Queste ragioni rientrano in quattro categorie, conosciute come “trappole della motivazione”:

  1. non ho alcun interesse in ciò che faccio
  2. non credo di essere in grado
  3. la rabbia, l’ansia e la depressione giocano un ruolo fondamentale
  4. non è colpa mia, non so cosa succede

Tutte le trappole hanno cause distinte e servono strategie specifiche per poterle affrontare.

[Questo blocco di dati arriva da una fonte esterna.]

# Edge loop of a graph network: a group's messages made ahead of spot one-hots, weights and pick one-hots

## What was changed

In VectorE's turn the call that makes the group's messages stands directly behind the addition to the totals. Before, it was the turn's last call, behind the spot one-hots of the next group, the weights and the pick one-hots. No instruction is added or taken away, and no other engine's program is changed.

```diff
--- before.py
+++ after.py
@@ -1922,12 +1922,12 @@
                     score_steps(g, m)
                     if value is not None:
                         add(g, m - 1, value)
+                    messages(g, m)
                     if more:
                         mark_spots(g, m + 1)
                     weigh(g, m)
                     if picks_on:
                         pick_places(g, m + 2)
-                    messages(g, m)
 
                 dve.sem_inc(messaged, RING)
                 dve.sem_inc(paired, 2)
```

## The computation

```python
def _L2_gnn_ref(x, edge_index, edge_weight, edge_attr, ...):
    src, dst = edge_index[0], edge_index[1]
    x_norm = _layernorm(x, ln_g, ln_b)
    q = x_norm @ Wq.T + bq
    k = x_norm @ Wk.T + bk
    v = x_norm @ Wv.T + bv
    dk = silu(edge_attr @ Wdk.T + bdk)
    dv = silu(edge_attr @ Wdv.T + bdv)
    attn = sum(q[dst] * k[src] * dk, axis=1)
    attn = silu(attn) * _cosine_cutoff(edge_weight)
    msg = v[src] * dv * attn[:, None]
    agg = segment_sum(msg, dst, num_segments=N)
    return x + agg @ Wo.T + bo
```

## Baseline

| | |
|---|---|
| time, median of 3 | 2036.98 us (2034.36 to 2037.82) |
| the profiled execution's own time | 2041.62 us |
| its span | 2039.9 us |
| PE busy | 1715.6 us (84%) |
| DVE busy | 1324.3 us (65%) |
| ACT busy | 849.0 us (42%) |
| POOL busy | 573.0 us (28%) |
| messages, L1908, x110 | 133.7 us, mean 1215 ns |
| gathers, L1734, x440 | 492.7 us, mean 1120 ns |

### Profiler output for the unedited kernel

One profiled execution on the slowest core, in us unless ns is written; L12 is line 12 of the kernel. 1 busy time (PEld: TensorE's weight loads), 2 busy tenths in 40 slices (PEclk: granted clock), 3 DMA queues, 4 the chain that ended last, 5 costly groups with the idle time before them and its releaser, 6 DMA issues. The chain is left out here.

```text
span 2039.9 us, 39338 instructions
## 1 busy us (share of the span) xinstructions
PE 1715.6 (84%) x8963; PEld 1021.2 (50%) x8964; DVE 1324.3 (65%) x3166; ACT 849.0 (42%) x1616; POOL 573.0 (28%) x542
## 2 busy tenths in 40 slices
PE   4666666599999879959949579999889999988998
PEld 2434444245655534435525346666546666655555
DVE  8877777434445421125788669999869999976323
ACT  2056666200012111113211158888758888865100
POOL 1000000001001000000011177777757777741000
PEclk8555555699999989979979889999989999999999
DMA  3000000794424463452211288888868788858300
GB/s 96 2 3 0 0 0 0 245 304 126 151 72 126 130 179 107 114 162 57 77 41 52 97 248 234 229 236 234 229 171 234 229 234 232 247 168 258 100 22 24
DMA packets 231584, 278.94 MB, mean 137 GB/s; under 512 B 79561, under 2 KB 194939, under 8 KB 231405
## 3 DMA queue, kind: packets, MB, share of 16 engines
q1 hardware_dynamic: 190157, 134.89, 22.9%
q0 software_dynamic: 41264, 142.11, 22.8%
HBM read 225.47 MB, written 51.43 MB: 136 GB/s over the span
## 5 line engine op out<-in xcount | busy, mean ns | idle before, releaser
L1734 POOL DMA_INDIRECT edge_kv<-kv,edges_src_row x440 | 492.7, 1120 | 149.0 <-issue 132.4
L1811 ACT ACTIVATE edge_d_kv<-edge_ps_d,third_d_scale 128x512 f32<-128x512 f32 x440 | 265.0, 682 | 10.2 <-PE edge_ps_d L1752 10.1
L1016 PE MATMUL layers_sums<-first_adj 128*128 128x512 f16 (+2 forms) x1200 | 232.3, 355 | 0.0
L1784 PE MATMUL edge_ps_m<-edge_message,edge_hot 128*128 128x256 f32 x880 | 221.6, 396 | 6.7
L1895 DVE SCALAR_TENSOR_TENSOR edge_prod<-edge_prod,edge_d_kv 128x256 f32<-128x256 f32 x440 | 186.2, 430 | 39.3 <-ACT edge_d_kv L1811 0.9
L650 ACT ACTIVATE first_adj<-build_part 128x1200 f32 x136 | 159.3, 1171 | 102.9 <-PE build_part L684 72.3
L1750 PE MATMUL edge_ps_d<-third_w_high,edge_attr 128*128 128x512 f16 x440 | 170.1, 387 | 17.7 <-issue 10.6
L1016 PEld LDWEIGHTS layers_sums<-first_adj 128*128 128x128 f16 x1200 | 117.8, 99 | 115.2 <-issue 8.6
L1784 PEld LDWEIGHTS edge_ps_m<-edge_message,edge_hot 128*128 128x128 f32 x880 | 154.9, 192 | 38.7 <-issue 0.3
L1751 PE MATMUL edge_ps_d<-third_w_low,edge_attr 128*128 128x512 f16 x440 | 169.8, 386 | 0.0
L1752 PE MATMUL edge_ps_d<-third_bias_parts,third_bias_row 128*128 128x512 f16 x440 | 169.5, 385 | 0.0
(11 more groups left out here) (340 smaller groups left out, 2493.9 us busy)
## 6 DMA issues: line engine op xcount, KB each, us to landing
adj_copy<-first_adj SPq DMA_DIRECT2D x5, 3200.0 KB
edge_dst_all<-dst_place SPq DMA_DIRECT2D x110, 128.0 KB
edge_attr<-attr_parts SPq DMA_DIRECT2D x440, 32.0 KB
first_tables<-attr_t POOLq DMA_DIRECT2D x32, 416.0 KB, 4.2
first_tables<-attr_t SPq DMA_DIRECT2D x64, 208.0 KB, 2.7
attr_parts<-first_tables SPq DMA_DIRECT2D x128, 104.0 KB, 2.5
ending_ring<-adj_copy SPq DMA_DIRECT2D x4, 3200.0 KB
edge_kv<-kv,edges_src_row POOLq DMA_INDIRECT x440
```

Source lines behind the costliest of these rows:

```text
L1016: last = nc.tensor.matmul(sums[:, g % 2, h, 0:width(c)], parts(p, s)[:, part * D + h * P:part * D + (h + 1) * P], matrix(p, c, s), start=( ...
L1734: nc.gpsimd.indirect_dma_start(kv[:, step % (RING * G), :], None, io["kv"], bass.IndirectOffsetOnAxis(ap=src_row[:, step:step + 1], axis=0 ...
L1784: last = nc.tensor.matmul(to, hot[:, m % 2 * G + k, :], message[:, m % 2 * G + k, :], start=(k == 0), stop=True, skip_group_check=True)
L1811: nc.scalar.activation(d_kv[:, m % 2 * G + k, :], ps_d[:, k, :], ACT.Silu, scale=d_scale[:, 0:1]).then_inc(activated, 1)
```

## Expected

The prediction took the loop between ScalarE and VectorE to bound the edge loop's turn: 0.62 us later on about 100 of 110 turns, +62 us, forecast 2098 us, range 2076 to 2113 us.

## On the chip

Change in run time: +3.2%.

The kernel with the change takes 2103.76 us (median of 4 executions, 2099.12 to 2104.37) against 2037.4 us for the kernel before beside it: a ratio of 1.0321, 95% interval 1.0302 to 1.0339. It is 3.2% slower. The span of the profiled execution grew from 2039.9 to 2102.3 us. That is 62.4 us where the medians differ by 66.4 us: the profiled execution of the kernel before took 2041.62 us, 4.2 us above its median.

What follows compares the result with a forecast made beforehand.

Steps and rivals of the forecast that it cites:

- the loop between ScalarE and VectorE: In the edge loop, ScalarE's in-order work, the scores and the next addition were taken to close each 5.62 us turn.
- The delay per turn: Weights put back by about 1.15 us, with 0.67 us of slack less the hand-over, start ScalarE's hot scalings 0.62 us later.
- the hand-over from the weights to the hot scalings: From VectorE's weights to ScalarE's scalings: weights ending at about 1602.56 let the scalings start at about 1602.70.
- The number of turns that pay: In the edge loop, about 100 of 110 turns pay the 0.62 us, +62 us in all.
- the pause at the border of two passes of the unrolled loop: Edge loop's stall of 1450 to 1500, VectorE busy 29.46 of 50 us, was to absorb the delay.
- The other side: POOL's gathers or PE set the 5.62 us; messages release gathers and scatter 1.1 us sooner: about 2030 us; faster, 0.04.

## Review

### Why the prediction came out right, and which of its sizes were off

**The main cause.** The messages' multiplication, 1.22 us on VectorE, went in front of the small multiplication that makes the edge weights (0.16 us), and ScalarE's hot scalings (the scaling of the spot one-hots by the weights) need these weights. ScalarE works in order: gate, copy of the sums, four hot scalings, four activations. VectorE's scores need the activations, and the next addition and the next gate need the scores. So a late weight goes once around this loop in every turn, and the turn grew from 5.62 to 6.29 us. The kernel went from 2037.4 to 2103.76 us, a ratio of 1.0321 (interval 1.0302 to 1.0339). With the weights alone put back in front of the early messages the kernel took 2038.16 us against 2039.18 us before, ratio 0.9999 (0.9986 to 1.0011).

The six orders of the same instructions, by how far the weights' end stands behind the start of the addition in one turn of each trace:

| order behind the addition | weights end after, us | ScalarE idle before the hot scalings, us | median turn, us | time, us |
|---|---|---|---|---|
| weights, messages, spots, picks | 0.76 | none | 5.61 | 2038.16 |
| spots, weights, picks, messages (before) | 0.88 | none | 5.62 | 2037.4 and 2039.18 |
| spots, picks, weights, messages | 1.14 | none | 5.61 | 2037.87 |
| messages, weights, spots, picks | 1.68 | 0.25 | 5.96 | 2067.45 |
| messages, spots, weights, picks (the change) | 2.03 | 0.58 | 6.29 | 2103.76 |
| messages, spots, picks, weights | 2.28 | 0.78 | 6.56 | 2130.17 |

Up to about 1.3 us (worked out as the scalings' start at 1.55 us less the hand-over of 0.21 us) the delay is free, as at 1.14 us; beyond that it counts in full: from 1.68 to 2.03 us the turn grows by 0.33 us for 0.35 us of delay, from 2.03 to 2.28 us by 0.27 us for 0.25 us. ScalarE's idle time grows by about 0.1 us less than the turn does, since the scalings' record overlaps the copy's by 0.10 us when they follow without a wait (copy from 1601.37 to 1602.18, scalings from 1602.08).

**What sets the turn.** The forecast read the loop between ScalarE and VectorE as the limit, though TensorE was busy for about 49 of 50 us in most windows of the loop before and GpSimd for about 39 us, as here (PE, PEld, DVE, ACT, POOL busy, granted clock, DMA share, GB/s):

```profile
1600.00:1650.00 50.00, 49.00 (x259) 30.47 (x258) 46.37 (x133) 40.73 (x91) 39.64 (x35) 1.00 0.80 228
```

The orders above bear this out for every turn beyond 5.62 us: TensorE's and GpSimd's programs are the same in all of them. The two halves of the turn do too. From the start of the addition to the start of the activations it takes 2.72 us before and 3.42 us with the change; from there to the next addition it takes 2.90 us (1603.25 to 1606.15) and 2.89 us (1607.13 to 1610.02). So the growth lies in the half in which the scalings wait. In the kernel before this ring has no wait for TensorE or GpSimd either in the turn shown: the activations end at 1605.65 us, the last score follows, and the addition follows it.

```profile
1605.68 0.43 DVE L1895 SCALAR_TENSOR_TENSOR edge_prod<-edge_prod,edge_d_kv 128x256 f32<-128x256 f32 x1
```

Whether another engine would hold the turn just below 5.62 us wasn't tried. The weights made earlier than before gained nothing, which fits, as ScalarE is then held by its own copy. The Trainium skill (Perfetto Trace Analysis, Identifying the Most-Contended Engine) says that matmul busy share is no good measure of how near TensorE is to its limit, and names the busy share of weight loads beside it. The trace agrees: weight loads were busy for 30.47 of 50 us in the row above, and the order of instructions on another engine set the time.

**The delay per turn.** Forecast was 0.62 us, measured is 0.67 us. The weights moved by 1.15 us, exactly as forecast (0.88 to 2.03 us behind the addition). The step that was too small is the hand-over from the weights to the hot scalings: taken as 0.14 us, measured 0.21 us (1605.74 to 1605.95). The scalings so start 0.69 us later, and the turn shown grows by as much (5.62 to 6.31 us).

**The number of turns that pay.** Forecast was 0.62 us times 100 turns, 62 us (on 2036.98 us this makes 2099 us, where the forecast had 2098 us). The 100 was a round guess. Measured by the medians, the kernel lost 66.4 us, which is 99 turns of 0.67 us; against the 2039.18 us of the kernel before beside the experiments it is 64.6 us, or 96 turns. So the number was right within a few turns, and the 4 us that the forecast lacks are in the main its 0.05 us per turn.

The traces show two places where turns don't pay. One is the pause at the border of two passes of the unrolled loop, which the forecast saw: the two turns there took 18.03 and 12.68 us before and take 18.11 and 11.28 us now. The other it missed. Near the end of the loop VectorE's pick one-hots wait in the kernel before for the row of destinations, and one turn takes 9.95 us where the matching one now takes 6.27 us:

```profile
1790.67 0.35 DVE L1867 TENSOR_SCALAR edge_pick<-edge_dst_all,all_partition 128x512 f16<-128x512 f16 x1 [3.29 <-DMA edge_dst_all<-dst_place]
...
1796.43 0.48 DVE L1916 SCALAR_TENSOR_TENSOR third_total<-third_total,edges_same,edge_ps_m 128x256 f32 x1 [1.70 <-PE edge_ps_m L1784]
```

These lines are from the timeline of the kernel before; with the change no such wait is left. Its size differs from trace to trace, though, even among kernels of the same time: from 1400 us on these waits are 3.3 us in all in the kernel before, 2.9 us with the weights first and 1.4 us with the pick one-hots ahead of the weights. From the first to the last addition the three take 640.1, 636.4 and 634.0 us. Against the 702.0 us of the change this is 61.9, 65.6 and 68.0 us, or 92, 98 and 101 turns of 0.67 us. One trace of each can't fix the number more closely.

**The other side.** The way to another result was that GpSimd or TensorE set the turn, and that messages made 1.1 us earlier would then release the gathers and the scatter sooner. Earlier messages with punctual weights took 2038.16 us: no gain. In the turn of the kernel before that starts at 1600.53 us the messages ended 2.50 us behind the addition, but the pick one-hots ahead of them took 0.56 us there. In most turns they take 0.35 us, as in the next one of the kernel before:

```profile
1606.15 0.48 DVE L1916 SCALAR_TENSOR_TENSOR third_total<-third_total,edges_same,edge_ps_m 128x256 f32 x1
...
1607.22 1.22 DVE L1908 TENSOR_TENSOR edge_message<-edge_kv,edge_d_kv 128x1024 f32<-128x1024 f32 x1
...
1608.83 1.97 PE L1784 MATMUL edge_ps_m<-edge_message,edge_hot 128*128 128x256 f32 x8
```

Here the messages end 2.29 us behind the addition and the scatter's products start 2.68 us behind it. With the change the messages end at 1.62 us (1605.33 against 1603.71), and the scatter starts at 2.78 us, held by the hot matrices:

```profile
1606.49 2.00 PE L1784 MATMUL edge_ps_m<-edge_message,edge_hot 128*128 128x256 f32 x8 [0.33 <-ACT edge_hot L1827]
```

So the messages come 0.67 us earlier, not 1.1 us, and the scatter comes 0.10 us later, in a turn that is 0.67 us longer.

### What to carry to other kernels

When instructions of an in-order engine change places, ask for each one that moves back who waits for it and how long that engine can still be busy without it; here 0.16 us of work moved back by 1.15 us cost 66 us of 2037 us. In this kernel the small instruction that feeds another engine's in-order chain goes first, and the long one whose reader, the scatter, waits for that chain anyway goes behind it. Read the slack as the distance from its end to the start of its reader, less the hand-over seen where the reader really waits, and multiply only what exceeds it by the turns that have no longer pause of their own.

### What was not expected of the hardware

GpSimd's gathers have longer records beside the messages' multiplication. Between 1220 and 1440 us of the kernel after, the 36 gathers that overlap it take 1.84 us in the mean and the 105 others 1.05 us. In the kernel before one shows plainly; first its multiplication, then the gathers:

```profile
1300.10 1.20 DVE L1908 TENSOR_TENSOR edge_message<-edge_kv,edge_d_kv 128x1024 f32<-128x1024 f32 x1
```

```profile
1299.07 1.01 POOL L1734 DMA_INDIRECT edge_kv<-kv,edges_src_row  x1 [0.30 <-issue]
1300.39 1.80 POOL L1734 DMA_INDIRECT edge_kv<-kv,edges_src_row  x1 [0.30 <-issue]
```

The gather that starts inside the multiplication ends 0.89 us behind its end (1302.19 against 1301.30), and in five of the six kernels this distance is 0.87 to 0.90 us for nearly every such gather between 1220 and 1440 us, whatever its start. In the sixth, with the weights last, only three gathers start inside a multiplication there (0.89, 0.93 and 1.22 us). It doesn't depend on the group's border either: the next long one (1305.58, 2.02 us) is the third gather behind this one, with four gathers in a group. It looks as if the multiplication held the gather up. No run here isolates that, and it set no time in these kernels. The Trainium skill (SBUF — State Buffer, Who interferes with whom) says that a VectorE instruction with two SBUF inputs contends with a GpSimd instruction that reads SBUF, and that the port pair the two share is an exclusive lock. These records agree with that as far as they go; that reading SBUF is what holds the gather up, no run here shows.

Come leader, capisco che affrontare un calo di motivazione può essere scoraggiante e impegnativo. Tuttavia, questo non significa che non sia possibile creare strategie costruttive per incoraggiare e motivare i propri collaboratori.

Devi essere paziente, compassionevole e comprensivo nei confronti di ogni singola situazione: in questo modo potrai contribuire a costruire relazioni forti con i membri del tuo team e a promuovere un ambiente di lavoro stimolante.

Ecco una guida alle best practices da attivare per risollevare la motivazione all’interno del tuo team.

Le 4 trappole della motivazione

Capire perché un collaboratore possa avere un calo motivazionale è fondamentale per creare un ambiente di lavoro in cui le persone possano avere successo.

Senza un’attenta valutazione della situazione specifica, può essere difficile trovare la soluzione giusta. In molti casi, un approccio sbagliato può addirittura peggiorare la situazione, provocando un ulteriore malcontento.

È proprio in situazioni simili che si verificano le 4 cause principali di malessere e poca voglia di attivarsi. Analizziamo quindi insieme quali sono e come affrontarle al meglio.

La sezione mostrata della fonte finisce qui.